Aucun problème immédiat. C’est descendu parfaitement. La première goulée fut glacée, immédiatement suivie d’un arrière-goût épicé, avec un soupçon de réglisse. J’ignorais le nom de ce que je venais de boire mais je n’étais même pas certain que ce fût alcoolisé. Du moins, ça ne semblait pas l’être.
Nous nous sommes tous rassis autour de la table. On m’a servi de la nourriture et le commandant, lui, m’a versé un deuxième verre de schnaps. Je m’apprêtais à commencer à grignoter les hors-d’œuvre danois que j’avais devant moi – un smorgasbord – quand quelqu’un a posé sa main sur mon épaule.
J’ai relevé la tête. C’était le Grand Voyageur. Et, avec lui, Je-sais-tout et le Sceptique.
Ils n’avaient pas tout à fait les mêmes noms. Celui qui avait joué avec ma vie (ou quoi que ce fût d’autre) n’était pas allé chercher très loin. Gerald Fortescue, par exemple, était devenu Jeremy Forsyth. Et, malgré quelques différences subtiles, je n’eus aucun mal à les reconnaître. Leurs nouveaux noms sonnaient assez familièrement pour me prouver que quelqu’un, ou quelque chose, avait décidé de prolonger la plaisanterie.
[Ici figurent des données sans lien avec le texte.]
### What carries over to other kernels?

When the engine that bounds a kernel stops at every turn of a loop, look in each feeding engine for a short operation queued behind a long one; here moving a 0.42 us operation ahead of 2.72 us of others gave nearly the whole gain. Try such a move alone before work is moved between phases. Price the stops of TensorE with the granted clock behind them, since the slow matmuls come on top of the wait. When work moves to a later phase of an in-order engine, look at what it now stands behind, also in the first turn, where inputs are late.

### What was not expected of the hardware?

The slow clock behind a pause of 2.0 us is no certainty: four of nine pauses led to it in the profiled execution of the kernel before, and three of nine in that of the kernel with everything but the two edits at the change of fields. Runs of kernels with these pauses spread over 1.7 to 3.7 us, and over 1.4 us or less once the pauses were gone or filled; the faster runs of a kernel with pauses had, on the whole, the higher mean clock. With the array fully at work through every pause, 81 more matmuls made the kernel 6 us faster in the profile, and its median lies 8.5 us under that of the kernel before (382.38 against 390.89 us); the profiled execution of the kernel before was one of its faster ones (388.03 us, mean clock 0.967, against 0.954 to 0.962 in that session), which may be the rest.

(Mais pourquoi mon nouveau nom ne rappelait-il pas Hergensheimer ? Hergensheimer, c’était plutôt digne, et même majestueux. Graham était banal au contraire.)
— Alec, commença M. Forsyth, nous nous sommes trompés sur votre compte. Duncan, Pete et moi sommes heureux de le reconnaître. Voici les trois mille dollars que nous vous devons, et (il brandit un jéroboam qu’il avait caché jusque-là derrière son dos) le meilleur champagne du bord en témoignage de notre estime.
— Steward ! lança le commandant.
Le steward accourut aussitôt et se mit à remplir nos verres. Mais, juste avant, je m’étais retrouvé par trois fois en train de lancer Skaal ! pour chacun des perdants, et ce tout en empochant trois mille dollars (des dollars des Etats-Unis d’Amérique). Sur le moment, je n’eus pas le temps de me demander pourquoi trois cents dollars s’étaient métamorphosés en trois mille.